* [WHAT IS NEEDED]
Repeat word for word every line from the one holding "Verdict: it passes the check." to the end of the material below.

○ ○ ○ ○ ○

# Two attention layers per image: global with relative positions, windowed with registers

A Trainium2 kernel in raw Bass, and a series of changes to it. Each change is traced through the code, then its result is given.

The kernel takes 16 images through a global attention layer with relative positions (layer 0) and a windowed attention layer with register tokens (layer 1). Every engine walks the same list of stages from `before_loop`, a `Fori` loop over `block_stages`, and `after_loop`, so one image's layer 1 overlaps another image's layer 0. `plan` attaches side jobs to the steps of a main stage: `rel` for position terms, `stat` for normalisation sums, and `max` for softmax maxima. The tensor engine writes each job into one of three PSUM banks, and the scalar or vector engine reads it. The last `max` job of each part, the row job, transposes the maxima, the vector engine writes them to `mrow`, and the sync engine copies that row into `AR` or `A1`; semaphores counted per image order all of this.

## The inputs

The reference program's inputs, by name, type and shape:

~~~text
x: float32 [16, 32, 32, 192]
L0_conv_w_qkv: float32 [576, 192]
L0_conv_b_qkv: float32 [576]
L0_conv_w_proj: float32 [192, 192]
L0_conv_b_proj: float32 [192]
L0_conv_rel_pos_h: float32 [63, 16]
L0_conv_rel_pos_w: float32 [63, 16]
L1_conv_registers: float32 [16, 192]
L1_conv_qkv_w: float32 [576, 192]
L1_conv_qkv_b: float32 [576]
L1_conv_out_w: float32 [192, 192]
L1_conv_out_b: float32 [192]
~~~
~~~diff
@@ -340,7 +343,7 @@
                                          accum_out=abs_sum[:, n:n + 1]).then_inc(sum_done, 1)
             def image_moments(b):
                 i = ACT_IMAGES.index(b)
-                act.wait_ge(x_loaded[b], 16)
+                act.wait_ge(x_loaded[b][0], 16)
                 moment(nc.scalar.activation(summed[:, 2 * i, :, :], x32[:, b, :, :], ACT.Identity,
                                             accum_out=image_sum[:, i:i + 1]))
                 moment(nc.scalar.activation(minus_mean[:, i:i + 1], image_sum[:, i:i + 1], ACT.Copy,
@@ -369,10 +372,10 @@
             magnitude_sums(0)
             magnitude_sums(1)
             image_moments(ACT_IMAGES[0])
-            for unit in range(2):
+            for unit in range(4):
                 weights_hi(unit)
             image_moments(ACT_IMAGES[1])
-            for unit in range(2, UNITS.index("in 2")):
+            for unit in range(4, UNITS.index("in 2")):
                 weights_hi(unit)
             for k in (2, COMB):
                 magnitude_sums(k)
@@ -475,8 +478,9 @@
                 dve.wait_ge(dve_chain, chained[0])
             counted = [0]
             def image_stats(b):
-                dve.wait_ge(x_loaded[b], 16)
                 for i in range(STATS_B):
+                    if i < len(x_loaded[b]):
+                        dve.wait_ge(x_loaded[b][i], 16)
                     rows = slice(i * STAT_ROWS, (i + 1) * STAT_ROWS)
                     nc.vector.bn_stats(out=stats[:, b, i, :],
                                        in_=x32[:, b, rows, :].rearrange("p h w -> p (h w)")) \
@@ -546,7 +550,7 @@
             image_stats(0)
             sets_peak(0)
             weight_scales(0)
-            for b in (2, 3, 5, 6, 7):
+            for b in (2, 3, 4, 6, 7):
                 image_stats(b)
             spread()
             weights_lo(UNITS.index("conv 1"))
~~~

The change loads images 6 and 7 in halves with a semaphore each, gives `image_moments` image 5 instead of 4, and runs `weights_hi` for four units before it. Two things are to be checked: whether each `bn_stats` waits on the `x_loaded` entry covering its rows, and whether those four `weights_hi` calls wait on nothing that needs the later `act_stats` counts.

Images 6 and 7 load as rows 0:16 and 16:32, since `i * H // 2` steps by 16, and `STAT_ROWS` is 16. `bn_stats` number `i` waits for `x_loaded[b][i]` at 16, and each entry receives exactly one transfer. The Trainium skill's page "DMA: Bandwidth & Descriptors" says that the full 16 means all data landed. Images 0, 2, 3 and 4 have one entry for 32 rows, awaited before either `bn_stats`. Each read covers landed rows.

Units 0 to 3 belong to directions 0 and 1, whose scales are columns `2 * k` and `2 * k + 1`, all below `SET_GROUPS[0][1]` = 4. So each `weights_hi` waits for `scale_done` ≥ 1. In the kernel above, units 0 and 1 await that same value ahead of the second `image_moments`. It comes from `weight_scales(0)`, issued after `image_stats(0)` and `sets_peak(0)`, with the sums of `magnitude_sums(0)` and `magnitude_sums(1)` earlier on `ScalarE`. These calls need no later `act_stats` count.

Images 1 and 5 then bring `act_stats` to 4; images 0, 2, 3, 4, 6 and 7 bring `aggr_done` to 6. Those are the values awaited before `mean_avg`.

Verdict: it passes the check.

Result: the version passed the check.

○ ○ ○ ○ ○

* [WRITTEN ANSWER]
Verdict: it passes the check.

Result: the version passed the check.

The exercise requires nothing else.